Выбрать главу

Именно в царствование Николая I появляется философское течение, которое его оппоненты назвали славянофильством и которое будет твердо придерживаться взглядов о том, какое место займут русские в течение последующих десятилетий; отголоски этих представлений, несмотря на долгий советский период, сохраняются до сих пор. Победа, одержанная над Наполеоном, и вхождение династии Романовых в круг могущественных европейских игроков дают русским естественную возможность представить будущее своей страны как исключительную по своей значимости миссию. В 1832 г. молодой Иван Киреевский (1806–1856), недавний выпускник Берлинского университета, высказывает мысль о том, что Россия, сохранившая драгоценное духовное наследие – православие, должна преодолеть последствия эпохи Просвещения. Диалог, начатый им в 1839 г. со своим другом Алексеем Хомяковым (1804–1860), конкретизирует новое представление о будущем России, вскоре развитое братьями Константином и Иваном Аксаковыми и Юрием Самариным (1819–1860); они очень быстро увлекут новым видением судьбы России часть интеллигенции. Происходя из образованных дворян, идеологи славянофильства, наследники немецкой философии Гердера и Шеллинга, не отвергают успехи Европы, достигнутые в материальной сфере, однако утверждают, что Россия способна «одухотворить» ее. Индивидуализму, в котором им видится парадигма современного западного мира, они предпочитают чувство единства, столь естественное для русских, и отстаивают позиции, которые век спустя Луи Дюмон определит как «холистическую интерпретацию» общества. В равной степени славянофилы также учитывают тот факт, что государство – такое, каким его хотели сделать Петр Великий или Екатерина II, – это одна из ложных ценностей западной культуры, и превозносят исконные славянские общины, широко идеализируя их, как крестьянское поселение или средневековые княжества, так и целиком всю Русскую землю. Согласно Константину Аксакову, «Государство не способно вложить душу в народ: в лучшем случае оно может заставить его совершать какие-либо механические действия». В противовес искушению подражать европейцам и бесхитростно переходить от одного этапа «прогресса» к другому славянофилы провозглашают возвращение к истокам, призывают отменить крепостное право и, главное, восстановить систему общин, чтобы «мир», как и в древнейшие времена (или те, что по меньшей мере воспринимаются как древнейшие), регулировал крестьянскую жизнь.

Космополитической культуре, распространившейся в XVIII столетии и обвинявшей традиционное русское наследие в том, что оно пребывает во «мраке невежества», славянофилы противопоставляют призыв вновь открыть вселенную народной души и принять во внимание самобытность, которую невозможно истолковать с позиций рационализма или материализма, торжествующих на Западе, погрязшем в материальных ценностях. Кириевский формулирует это следующим образом: «Суд Истории заканчивается на латинянах и протестантах.

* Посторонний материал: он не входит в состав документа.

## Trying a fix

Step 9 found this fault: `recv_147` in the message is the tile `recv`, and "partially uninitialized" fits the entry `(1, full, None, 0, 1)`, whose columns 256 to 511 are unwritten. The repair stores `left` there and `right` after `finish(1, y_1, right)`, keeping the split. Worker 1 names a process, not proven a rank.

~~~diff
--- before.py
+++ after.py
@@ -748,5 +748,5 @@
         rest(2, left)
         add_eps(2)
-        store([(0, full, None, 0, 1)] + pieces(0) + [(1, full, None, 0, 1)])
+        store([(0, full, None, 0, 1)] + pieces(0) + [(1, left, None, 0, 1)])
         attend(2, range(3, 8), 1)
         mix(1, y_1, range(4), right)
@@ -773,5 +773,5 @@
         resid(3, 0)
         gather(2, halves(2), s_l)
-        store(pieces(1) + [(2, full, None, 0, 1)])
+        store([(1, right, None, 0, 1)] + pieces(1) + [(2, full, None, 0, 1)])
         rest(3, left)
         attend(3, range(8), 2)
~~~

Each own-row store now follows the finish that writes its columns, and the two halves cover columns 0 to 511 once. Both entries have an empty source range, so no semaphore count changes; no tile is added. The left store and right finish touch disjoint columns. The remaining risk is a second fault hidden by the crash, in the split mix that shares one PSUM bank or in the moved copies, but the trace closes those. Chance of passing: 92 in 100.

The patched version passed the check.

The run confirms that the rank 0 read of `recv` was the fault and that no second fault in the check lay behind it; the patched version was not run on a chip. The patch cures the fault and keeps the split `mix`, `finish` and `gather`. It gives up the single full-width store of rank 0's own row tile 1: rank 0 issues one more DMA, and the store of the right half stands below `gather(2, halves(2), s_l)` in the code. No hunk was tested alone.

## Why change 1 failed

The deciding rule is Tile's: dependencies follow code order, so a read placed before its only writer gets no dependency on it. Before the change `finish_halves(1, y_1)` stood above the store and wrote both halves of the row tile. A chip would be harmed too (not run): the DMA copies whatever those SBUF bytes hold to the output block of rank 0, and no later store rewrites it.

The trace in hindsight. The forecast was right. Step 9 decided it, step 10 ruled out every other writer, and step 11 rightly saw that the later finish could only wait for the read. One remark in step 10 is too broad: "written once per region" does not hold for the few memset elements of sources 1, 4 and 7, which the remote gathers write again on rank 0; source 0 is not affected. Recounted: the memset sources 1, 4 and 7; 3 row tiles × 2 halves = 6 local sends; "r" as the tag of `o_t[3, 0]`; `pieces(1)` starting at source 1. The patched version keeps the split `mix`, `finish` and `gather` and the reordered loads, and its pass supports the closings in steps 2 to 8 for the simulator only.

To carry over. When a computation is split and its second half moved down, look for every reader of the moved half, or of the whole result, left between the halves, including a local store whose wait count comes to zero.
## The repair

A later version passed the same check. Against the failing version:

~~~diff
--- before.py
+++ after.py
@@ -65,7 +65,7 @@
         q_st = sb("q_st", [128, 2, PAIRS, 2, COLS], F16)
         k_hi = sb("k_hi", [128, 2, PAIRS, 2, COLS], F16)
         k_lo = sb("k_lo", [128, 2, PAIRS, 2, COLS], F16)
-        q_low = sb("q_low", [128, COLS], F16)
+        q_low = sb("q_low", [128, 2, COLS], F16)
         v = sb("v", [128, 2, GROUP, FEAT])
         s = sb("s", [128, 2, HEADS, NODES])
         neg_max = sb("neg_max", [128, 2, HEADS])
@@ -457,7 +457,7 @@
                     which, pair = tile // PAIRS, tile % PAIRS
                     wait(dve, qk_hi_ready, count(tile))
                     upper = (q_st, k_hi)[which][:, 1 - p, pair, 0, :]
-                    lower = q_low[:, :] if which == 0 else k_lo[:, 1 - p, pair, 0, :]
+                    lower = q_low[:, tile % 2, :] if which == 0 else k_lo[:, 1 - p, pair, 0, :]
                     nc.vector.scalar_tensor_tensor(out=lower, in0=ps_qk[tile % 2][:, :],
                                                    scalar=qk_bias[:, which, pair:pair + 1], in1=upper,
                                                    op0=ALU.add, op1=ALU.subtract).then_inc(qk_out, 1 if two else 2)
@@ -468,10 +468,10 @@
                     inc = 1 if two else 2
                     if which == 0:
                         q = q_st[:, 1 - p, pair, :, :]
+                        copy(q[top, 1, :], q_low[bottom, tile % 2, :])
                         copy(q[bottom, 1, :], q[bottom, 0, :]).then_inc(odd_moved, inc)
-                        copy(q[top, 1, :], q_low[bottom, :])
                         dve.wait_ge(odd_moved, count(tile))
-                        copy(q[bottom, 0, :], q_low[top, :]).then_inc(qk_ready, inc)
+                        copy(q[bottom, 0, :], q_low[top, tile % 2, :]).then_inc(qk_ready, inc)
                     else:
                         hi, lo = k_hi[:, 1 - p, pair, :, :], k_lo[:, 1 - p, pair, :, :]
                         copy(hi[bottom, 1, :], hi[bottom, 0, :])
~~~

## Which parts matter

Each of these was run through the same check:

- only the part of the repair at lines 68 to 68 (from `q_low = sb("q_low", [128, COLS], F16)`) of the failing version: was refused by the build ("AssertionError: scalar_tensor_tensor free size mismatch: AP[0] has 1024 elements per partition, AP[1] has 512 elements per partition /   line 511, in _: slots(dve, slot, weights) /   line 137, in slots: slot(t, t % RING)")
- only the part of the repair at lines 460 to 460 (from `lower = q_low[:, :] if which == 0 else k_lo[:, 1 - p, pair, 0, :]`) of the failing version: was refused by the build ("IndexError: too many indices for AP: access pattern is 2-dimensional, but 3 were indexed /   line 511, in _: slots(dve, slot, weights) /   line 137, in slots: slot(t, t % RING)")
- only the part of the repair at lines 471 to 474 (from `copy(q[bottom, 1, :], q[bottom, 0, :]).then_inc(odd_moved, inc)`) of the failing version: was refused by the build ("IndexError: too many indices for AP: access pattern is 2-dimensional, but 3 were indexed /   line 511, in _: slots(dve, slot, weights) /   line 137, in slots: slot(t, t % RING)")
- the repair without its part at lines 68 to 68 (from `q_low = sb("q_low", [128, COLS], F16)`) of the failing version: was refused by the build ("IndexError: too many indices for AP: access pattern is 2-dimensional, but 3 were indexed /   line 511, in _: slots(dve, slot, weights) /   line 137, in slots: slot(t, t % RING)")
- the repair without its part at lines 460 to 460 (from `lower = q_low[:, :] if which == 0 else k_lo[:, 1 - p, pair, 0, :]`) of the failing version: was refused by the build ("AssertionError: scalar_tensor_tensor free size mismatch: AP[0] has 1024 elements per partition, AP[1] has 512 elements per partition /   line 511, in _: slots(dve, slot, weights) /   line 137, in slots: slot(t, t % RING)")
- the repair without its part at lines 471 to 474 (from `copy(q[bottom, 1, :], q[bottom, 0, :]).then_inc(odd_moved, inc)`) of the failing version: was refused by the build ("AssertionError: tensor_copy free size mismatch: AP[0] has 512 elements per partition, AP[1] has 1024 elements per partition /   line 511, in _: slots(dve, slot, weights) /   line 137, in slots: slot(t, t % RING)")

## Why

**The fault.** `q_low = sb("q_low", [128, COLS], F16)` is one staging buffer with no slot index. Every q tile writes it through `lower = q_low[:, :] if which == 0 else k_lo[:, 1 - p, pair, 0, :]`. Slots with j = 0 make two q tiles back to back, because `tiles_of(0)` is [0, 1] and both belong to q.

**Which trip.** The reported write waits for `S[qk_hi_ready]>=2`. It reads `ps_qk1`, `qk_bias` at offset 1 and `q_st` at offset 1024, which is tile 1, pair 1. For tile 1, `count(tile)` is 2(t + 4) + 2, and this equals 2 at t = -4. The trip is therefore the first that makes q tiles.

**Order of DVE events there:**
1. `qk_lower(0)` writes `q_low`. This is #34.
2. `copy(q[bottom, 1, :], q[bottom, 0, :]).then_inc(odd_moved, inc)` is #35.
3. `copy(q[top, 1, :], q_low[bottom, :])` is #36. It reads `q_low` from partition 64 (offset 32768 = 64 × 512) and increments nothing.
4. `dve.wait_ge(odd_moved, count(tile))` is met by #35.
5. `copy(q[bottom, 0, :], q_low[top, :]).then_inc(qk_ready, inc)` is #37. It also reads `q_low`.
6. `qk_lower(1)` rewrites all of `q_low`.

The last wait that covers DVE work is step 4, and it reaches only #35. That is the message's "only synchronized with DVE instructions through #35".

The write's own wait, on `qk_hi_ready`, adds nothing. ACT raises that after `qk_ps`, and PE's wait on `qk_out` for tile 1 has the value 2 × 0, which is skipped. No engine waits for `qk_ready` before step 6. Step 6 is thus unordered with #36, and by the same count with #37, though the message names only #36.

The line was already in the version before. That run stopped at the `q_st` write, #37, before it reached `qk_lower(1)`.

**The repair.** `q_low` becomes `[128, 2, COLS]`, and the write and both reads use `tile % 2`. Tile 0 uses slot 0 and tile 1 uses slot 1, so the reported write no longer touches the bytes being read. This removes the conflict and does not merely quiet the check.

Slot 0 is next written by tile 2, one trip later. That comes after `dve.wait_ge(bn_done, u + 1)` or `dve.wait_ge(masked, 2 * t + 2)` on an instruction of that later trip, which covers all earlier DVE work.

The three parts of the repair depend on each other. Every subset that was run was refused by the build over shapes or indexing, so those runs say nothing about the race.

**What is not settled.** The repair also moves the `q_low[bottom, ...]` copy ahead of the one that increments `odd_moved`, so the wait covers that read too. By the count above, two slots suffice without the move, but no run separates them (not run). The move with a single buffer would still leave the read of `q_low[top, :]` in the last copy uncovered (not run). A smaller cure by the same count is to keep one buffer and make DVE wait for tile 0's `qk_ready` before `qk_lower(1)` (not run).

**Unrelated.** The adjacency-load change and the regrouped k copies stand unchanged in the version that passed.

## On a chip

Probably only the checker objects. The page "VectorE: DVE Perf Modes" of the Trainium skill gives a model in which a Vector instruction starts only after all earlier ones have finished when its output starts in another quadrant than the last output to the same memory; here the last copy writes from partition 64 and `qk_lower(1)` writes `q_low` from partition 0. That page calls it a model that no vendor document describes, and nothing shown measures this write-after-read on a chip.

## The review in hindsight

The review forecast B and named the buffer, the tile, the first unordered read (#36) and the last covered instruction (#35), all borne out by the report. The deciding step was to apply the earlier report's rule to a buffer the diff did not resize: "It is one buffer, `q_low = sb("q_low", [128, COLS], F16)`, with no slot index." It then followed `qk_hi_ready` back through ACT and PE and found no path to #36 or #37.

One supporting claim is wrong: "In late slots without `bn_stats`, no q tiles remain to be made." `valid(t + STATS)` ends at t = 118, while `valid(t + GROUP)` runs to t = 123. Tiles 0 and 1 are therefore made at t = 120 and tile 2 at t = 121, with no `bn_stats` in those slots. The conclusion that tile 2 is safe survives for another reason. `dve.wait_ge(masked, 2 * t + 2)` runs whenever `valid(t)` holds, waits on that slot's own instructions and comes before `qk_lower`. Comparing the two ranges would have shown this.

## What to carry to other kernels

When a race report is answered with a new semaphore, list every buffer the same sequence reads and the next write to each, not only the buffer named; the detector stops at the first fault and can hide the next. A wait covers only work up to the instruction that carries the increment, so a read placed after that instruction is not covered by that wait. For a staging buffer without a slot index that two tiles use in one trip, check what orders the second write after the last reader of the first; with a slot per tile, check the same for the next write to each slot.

История зовет Россию занять свое место в авангарде европейской цивилизации». В спор со славянофилами, именуемыми «пустыми мечтателями», ностальгирующими по воображаемому прошлому, вступают те, кто называет себя западниками; они – как, например, Соловьев в своей «Истории России с древнейших времен», опубликованной в 1851 г., – считают, что Россия в своем развитии проходила этапы, аналогичные тем, которые проходили другие европейские государства, а реформы, начатые в XVIII в., позволят стране догнать их в своем развитии. Исполненный пессимизма по поводу своей родной страны, Чаадаев в «Философических письмах» утверждает: «…мы не внесли в массу человеческих идей ни единой мысли, мы ни в чем не содействовали движению вперед человеческого разума»; за это Николай I потребовал для него медицинского освидетельствования. В то же самое время Константин Кавелин (1818–1885), профессор Санкт-Петербургского университета, ставший в эпоху Александра II одним из идеологов отмены крепостного права, выступает против рассуждений о политической ответственности. Спор между славянофилами и западниками надолго остался в русской истории.